*Task prompt*. Going down the data below, set down exactly the line with "- SEQ2 loses" and each line after it through the line with "- Pool: paired"; no other lines.

*Records supplied*.
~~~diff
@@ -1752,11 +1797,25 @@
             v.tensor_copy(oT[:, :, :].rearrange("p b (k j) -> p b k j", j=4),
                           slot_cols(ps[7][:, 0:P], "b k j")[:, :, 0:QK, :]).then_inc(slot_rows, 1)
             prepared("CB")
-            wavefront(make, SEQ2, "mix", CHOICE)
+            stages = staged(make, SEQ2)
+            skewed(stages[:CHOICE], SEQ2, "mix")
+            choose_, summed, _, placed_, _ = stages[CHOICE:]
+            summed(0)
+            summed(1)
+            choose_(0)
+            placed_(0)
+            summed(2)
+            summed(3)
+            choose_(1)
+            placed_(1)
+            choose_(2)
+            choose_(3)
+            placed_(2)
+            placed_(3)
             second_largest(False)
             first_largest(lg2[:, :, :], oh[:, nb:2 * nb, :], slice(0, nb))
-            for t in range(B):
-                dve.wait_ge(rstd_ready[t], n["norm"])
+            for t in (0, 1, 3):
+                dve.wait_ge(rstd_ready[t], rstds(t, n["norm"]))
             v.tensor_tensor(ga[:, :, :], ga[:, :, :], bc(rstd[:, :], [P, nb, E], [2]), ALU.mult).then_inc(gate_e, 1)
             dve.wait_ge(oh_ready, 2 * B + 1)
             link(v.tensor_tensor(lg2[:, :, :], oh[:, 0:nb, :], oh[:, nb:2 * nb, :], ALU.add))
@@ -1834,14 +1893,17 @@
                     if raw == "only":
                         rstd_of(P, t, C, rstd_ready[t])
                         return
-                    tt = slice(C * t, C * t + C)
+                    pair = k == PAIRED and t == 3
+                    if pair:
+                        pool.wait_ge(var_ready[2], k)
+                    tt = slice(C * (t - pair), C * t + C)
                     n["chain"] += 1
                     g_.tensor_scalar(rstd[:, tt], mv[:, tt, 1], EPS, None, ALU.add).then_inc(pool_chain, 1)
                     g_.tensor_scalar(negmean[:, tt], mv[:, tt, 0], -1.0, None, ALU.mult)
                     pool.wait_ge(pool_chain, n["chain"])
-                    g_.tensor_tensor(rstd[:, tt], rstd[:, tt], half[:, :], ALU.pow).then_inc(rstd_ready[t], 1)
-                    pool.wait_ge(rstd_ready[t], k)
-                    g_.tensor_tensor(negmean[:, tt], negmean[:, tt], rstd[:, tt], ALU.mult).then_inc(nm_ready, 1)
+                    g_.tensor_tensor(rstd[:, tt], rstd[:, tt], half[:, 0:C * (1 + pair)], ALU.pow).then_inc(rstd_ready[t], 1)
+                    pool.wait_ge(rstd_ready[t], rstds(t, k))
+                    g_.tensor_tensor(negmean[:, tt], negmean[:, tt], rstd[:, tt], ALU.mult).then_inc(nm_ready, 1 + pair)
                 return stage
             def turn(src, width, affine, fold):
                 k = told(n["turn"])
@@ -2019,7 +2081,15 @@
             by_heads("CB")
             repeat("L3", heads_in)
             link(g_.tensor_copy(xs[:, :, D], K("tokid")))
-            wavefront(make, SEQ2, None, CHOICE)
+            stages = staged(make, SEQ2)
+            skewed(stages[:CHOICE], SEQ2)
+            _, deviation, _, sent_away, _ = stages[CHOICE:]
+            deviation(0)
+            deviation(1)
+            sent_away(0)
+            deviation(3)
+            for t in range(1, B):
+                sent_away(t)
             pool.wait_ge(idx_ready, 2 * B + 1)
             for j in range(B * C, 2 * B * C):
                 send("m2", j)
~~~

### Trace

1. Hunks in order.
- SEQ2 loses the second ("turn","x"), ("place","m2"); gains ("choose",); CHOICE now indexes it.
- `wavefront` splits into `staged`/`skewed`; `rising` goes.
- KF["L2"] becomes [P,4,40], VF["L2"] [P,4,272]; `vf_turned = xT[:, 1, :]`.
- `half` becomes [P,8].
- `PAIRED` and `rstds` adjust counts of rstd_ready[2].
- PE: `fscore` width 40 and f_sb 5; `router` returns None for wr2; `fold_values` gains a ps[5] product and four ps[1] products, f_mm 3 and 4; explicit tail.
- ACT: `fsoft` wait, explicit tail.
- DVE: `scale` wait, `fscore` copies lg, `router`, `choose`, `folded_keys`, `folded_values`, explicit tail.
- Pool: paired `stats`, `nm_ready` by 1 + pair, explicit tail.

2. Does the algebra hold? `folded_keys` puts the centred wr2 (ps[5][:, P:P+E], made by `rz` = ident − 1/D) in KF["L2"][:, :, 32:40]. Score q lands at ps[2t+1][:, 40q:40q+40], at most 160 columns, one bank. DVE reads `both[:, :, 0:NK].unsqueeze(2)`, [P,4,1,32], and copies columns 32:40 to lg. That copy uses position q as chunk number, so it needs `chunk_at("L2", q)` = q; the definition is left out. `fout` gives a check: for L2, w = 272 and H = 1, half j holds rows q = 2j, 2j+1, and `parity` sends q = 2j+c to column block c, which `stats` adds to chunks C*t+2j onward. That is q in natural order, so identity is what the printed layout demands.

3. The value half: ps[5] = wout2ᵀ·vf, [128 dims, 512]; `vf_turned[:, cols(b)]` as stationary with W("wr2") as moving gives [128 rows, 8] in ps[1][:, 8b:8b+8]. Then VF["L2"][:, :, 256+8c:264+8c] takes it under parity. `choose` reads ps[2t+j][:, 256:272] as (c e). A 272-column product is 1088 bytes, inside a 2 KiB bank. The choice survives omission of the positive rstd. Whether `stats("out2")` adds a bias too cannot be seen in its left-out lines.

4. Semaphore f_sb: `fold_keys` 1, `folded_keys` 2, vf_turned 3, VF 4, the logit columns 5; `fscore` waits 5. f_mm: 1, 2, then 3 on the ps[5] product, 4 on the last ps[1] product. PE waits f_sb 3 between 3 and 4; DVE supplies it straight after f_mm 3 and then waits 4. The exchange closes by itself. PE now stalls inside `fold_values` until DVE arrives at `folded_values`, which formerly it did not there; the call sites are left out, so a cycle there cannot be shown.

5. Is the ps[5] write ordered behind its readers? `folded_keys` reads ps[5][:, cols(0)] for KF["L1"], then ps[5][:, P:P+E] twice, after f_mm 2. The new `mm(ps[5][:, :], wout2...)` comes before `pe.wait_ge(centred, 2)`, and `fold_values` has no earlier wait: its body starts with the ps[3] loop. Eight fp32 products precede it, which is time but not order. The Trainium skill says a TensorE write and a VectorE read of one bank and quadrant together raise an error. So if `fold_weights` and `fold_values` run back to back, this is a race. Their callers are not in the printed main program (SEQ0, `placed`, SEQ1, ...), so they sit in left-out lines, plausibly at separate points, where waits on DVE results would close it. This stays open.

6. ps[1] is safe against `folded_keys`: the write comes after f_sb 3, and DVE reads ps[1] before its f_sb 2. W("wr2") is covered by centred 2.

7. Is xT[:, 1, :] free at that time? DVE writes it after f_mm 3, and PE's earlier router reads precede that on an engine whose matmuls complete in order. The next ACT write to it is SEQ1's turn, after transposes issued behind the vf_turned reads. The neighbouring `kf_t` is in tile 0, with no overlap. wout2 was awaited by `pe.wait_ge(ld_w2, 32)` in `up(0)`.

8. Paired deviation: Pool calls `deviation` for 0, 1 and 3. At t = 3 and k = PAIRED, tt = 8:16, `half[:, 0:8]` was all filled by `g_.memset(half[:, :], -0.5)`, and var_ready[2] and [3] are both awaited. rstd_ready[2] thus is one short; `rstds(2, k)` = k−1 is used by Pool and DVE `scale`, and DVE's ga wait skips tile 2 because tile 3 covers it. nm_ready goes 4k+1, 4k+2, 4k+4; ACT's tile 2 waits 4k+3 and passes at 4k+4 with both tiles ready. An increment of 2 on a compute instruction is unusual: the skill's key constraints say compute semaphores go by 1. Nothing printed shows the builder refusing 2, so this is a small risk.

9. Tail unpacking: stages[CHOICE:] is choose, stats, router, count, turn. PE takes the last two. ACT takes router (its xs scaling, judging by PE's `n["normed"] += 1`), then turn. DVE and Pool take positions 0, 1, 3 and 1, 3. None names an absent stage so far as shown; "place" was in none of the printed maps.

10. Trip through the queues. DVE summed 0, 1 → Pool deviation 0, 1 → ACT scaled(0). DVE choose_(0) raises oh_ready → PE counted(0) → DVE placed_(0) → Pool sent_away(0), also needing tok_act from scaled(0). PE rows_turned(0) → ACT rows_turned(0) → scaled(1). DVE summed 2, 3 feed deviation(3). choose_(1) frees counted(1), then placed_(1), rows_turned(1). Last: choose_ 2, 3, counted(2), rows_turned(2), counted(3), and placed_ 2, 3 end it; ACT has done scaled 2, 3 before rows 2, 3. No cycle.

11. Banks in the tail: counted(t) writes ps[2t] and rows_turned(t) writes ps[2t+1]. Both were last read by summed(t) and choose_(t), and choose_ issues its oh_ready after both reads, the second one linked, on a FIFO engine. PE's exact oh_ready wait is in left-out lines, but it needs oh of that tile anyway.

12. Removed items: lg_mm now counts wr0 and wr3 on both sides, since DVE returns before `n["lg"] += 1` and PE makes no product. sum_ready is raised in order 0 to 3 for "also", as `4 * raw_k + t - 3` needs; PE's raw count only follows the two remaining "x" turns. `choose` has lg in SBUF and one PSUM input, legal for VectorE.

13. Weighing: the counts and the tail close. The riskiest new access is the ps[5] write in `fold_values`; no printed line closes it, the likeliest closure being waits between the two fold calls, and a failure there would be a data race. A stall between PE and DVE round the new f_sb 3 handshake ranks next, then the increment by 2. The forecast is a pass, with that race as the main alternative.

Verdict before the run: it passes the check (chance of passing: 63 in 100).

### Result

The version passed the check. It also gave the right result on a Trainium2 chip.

==

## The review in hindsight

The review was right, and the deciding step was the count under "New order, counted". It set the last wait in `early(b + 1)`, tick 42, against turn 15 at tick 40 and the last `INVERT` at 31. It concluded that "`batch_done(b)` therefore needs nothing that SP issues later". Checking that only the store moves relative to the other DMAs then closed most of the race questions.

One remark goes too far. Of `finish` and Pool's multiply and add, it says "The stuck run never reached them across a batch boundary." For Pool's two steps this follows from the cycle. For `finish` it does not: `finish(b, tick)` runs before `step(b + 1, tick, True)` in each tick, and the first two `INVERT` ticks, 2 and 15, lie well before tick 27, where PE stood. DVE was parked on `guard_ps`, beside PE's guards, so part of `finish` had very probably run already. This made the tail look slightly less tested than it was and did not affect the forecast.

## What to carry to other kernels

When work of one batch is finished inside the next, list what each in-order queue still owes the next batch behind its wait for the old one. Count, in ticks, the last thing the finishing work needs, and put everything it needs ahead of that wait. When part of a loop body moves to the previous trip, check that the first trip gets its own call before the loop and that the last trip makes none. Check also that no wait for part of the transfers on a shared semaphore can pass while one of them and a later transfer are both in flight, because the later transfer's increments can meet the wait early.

*Reply to the task*.
- SEQ2 loses the second ("turn","x"), ("place","m2"); gains ("choose",); CHOICE now indexes it.
- `wavefront` splits into `staged`/`skewed`; `rising` goes.
- KF["L2"] becomes [P,4,40], VF["L2"] [P,4,272]; `vf_turned = xT[:, 1, :]`.
- `half` becomes [P,8].
- `PAIRED` and `rstds` adjust counts of rstd_ready[2].
- PE: `fscore` width 40 and f_sb 5; `router` returns None for wr2; `fold_values` gains a ps[5] product and four ps[1] products, f_mm 3 and 4; explicit tail.
- ACT: `fsoft` wait, explicit tail.
- DVE: `scale` wait, `fscore` copies lg, `router`, `choose`, `folded_keys`, `folded_values`, explicit tail.
- Pool: paired `stats`, `nm_ready` by 1 + pair, explicit tail.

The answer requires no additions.